Leadership organization chooses five NKU students to attend conference

As the 2006 elections approach, political ads on our televisions are surfacing at an ever-fluid pace, but NEW (National Education for Women’s Leadership) Leadership Kentucky is attempting to change some of the faces you’ll be seeing in these ads in following years.

NEW Leadership hopes to encourage and empower female undergraduate college students to pursue political careers and leadership roles.

A residential program was held Sept. 15 to 17, in Erlanger, Ky., where 23 women nominees from eight universities attended, including five NKU students. Attendees discussed challenges they may face, discovered skills they already have and learned about subjects such as leadership skills, speech-making, political etiquette and strategic communication through various workshops and lectures. Cincinnati city council member Laketa Cole, Fort Thomas Mayor Mary Brown and president of the University of Cincinnati Nancy Zimpher were just a few of the political figures who spoke at the event.

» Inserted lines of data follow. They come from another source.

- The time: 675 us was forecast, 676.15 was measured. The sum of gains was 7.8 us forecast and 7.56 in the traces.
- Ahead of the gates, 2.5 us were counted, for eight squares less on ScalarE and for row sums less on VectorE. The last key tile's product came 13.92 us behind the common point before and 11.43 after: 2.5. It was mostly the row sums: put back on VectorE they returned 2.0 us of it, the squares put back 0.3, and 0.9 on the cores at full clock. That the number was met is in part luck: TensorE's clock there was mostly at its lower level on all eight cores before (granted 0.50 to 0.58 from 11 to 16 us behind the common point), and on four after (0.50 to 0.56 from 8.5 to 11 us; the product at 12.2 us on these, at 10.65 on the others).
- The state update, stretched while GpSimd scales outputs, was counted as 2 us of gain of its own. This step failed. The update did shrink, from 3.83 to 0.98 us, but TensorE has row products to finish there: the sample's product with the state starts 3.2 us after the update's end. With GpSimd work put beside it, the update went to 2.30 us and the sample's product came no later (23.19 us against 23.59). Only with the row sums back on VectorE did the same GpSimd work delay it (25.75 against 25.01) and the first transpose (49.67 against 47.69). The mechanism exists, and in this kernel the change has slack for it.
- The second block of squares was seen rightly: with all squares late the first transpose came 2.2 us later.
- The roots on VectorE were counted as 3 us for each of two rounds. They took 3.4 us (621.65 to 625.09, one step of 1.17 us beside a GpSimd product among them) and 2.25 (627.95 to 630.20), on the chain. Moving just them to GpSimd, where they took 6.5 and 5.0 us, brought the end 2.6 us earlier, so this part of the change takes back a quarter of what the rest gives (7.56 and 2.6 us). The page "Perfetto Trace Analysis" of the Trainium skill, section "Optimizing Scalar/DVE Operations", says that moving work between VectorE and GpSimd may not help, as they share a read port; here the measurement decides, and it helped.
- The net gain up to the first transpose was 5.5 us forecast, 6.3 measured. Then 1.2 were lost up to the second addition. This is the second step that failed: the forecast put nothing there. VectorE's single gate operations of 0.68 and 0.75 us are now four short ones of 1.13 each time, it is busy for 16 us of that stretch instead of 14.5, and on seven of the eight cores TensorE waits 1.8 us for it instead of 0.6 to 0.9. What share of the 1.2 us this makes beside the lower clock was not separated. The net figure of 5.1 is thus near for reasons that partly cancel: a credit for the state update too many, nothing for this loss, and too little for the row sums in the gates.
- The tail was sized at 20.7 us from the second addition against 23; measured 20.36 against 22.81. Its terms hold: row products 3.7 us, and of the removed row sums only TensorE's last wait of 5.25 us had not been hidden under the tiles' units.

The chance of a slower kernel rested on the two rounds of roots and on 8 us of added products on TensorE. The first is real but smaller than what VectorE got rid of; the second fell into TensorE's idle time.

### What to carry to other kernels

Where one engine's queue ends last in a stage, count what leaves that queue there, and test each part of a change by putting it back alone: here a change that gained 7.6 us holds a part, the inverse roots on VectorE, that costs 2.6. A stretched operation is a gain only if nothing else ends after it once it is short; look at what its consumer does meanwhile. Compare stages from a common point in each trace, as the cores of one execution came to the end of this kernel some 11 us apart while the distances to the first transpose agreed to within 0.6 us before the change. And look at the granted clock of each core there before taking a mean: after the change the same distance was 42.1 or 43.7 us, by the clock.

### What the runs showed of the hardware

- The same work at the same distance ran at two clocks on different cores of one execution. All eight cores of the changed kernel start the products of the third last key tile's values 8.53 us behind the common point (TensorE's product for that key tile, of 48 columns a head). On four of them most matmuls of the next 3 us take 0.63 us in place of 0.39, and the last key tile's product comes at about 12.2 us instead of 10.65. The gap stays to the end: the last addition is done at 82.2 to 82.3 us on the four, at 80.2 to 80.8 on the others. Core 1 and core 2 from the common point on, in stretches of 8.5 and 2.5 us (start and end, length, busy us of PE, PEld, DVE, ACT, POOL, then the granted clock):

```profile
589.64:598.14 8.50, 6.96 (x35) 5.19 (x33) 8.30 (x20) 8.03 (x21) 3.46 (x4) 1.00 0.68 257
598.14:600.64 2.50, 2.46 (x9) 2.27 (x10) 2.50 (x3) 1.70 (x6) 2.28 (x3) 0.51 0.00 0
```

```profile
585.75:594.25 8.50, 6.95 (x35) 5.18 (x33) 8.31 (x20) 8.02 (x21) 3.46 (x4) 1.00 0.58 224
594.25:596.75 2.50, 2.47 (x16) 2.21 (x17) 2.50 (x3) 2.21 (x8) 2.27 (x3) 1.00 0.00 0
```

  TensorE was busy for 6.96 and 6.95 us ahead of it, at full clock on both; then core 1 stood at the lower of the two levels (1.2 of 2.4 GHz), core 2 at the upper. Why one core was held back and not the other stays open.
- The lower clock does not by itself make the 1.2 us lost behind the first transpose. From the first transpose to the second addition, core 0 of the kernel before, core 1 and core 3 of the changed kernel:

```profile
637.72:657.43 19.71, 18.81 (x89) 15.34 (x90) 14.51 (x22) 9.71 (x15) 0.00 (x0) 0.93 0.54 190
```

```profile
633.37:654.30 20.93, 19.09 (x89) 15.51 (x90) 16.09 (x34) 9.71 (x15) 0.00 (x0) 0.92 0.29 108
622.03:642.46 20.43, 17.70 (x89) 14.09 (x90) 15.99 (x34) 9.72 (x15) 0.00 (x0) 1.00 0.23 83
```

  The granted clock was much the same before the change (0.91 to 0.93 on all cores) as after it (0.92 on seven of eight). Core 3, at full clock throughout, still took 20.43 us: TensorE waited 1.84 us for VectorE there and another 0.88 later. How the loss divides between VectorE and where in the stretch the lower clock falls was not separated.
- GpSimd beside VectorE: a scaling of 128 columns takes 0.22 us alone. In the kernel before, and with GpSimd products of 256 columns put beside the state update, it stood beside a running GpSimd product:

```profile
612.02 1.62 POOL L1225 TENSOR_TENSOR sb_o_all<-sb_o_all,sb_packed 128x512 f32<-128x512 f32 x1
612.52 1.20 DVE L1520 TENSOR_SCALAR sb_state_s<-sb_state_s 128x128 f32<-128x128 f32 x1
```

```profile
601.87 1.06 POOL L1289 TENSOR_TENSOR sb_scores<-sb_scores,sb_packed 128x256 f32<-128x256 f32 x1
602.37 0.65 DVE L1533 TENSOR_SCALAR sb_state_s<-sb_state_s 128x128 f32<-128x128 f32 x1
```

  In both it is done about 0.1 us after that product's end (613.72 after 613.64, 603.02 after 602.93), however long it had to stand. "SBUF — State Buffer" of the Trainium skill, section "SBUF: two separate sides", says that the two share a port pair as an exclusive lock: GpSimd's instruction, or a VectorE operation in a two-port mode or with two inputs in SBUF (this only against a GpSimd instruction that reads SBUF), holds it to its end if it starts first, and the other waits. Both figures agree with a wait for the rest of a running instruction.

The Center for American Women and Politics (CAWP) at Rutgers University developed the national NEW Leadership program. NEW Leadership Kentucky, led by former mayor of Cincinnati Roxanne Qualls and sponsored by the Institute for Public Leadership and Public Affairs at NKU, was designated as a partner of the national program in spring 2005.

According to CAWP, while women make up 52 percent of the voting population, they held only 15.1 percent of U.S. congressional seats in 2006. They also held only 24.8 percent of statewide elective executive offices and 22.8 percent of state legislatures. CAWP research indicates “women bring different perspectives, experiences and priorities to public life.”

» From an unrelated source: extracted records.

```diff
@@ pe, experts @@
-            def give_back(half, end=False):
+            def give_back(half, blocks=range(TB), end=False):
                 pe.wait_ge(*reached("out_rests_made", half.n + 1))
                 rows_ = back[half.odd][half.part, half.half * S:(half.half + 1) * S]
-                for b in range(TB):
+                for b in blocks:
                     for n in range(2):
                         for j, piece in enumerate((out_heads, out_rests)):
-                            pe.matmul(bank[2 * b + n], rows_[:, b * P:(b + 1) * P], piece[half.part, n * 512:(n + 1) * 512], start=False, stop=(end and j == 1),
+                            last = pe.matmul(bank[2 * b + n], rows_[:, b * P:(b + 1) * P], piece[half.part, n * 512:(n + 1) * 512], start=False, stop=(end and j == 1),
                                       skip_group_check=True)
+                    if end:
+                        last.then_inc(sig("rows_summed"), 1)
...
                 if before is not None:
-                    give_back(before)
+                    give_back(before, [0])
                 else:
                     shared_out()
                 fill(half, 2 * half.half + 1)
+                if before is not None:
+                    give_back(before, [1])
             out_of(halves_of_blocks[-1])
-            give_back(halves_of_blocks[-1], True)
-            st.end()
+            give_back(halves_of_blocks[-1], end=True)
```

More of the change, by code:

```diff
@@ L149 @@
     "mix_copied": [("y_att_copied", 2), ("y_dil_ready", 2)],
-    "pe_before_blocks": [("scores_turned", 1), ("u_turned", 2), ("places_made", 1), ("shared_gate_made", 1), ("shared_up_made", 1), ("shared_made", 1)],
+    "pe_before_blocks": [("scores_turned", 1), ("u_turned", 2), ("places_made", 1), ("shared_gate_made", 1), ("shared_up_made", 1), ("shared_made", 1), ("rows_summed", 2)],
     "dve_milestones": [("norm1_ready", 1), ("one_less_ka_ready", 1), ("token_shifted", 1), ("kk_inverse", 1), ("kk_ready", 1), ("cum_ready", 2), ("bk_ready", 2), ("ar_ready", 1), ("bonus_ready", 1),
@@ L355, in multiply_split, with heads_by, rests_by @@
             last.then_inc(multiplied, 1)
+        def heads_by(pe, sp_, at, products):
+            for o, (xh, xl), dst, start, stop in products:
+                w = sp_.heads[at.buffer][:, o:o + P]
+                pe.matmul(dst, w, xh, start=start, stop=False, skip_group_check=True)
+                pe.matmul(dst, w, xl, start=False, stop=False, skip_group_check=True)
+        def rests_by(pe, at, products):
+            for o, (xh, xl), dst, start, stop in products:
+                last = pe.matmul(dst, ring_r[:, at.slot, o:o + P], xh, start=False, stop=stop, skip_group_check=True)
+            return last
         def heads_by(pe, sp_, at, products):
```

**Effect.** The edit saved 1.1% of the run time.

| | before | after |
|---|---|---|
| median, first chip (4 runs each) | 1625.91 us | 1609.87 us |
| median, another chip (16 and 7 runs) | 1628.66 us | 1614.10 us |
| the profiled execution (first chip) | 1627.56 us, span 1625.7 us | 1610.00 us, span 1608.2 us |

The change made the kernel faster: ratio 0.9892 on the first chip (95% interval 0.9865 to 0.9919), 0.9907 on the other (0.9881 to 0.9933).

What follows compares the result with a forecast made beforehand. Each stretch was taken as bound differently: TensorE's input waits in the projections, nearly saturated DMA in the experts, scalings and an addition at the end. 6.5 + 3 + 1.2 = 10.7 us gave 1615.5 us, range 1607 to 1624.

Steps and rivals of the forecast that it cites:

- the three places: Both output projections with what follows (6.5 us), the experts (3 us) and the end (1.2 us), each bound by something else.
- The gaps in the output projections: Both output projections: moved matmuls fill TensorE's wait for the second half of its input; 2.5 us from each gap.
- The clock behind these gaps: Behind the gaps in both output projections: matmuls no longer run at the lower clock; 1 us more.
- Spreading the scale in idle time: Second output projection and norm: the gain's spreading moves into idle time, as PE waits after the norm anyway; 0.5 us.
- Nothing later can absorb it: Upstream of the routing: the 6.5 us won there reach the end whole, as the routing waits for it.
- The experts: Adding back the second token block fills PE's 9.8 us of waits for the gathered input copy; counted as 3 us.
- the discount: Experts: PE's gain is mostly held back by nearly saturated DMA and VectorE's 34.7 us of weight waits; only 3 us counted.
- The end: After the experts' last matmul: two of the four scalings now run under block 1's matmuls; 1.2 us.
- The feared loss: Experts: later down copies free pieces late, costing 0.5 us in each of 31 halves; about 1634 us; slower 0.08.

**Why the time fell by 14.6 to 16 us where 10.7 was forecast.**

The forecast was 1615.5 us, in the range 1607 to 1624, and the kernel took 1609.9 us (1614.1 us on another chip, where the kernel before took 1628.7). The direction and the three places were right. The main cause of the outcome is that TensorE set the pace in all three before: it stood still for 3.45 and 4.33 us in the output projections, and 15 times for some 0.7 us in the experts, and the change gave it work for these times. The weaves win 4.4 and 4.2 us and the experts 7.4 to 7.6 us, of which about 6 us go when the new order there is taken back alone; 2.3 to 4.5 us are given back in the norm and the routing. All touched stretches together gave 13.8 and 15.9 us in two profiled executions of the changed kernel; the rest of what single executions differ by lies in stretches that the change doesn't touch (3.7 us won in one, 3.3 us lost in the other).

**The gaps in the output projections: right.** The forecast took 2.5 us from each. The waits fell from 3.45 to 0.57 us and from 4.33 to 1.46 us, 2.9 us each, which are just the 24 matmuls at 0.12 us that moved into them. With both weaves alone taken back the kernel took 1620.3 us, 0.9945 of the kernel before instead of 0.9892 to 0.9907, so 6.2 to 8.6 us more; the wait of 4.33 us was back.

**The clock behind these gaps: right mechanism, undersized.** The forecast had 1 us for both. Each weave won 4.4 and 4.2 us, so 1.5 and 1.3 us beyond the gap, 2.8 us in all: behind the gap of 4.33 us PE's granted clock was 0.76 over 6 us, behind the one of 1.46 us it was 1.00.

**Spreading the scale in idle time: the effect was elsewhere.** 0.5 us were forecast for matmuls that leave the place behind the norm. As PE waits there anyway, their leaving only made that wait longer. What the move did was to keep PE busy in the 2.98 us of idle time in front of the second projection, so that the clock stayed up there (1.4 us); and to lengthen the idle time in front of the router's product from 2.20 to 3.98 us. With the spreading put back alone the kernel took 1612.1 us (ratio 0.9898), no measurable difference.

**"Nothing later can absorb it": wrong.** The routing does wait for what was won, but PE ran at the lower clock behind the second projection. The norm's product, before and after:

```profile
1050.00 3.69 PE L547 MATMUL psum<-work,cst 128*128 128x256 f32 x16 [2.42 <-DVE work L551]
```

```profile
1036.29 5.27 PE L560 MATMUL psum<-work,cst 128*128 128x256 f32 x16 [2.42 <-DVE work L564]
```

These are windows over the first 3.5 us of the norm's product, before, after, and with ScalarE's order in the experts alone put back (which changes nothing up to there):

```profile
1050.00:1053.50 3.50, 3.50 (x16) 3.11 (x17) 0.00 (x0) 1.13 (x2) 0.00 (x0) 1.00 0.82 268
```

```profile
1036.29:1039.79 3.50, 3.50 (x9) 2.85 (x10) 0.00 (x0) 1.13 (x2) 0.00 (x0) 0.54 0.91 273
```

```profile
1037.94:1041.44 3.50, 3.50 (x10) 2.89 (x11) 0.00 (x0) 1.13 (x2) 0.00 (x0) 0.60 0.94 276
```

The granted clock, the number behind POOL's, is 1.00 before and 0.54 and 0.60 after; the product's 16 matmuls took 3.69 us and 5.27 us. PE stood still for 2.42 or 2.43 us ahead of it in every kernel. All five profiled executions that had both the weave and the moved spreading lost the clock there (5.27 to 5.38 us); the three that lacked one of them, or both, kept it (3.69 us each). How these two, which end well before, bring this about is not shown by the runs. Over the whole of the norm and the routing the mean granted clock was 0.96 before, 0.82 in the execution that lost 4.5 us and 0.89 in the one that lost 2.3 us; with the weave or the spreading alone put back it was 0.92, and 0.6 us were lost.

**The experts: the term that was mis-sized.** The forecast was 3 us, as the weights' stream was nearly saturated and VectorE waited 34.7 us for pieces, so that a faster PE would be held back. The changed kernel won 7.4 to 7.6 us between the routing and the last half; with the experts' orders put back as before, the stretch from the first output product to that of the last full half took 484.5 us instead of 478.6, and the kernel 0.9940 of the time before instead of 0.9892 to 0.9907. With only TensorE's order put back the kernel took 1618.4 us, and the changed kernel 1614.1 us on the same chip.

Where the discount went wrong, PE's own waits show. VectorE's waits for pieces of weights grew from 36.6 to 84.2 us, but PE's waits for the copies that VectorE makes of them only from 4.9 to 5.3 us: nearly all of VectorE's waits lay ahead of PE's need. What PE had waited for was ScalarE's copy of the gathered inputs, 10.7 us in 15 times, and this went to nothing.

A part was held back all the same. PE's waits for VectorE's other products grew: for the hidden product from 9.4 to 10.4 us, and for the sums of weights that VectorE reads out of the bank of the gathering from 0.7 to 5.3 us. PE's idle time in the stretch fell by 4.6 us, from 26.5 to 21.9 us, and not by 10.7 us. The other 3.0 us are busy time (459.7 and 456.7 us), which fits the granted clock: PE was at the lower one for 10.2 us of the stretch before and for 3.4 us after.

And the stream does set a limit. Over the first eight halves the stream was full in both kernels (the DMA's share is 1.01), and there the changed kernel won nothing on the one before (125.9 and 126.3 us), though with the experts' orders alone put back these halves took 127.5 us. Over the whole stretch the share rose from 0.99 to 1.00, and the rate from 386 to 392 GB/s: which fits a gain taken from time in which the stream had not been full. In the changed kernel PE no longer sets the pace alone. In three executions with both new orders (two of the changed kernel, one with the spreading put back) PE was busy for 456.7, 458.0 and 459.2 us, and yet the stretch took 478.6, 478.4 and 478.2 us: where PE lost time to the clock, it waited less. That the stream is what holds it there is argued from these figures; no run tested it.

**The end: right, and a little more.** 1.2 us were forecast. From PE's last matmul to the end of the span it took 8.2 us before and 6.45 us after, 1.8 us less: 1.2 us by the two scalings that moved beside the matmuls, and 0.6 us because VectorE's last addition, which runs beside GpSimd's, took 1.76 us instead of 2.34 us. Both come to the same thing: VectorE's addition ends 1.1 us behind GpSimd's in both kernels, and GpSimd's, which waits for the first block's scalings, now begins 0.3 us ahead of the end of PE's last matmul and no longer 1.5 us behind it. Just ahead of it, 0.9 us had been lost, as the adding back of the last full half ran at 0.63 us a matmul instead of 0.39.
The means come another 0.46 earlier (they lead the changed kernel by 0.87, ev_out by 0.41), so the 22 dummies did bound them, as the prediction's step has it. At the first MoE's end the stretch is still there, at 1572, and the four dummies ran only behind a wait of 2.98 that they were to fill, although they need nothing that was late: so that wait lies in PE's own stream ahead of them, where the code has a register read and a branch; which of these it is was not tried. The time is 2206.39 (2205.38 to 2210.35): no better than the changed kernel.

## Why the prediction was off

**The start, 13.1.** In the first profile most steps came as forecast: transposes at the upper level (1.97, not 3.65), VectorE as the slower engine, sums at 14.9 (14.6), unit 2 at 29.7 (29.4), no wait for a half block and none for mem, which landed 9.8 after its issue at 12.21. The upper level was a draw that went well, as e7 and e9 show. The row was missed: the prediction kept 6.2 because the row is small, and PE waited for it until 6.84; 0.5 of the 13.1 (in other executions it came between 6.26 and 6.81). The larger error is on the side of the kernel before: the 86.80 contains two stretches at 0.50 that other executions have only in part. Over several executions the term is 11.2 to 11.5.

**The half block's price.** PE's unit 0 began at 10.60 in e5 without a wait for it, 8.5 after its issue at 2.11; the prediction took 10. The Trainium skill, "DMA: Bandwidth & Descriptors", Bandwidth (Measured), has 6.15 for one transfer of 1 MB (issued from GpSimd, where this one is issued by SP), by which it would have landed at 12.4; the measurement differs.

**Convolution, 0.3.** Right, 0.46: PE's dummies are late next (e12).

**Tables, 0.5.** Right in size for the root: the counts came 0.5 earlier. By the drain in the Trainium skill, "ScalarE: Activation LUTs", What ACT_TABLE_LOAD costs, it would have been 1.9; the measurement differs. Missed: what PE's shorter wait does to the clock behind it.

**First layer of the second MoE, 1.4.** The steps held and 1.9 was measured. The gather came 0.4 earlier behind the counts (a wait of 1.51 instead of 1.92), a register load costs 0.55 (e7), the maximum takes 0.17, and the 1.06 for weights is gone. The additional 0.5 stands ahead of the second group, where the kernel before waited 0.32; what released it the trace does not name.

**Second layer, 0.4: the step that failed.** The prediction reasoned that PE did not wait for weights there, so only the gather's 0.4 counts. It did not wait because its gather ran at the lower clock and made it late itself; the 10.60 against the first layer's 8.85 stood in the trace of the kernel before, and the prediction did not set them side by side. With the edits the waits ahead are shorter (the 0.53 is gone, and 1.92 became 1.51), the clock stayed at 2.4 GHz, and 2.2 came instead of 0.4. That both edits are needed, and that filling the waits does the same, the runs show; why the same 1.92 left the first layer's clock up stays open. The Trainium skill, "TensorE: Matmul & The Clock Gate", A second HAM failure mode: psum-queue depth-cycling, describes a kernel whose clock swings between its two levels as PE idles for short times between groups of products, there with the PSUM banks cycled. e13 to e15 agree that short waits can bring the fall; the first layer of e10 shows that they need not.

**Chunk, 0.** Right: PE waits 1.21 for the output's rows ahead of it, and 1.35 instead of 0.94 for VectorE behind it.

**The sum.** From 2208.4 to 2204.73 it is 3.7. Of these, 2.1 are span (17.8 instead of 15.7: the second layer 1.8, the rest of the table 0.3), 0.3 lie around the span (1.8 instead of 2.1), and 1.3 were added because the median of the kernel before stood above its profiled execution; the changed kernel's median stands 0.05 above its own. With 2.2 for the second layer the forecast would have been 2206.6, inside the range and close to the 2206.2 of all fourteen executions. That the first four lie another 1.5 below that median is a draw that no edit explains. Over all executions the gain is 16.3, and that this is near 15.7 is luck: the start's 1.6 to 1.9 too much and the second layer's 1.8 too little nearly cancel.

“The mission of the institute is to improve local governance within metropolitan regions,” Qualls said. She said one goal is to educate youth continuing into adulthood to serve in political office and leadership in public policy.

“My personal favorite was council member Laketa Cole, who made such an impact on me because she is a woman in a leadership position who refuses to give into the women stereotype and go soft on any issue because people believe she should,” participant Alex Kindell said. “She is called a ‘pit bull’ and ‘bulldog,’ but really she is just a strong woman. I can relate to that.”

Kindell was nominated for the event because of her involvement at NKU- she is the founder and president of NKU Students for Choice, the voice for women’s reproductive rights on campus. She is also an editor for The Lost Cause Review, a publication that focuses on free speech issues on NKU’s campus. Kindell considers herself a protestor, but after completing the program, feels she would run for a leadership position if it would help her provoke change.

“The biggest impact [the program] had on me was realizing that there are other women out there my own age who are exceptionally driven to change the world, and who do believe that the world can be changed,” Kindell said. “We don’t doubt that we can change it. We are itching for our chance to.”

Attendee Katie Henderson, president of College Democrats at NKU, has been attracted to politics since a young age. She volunteered for two campaigns in 2004 and has continued to do campaign work since then by participating in literature drops, door-to-door walking, fundraisers, phone banking, walking in parades and more. Henderson said the NEW Leadership event was a motivating experience. She would like to work for the government some day, but is not sure what role she will play.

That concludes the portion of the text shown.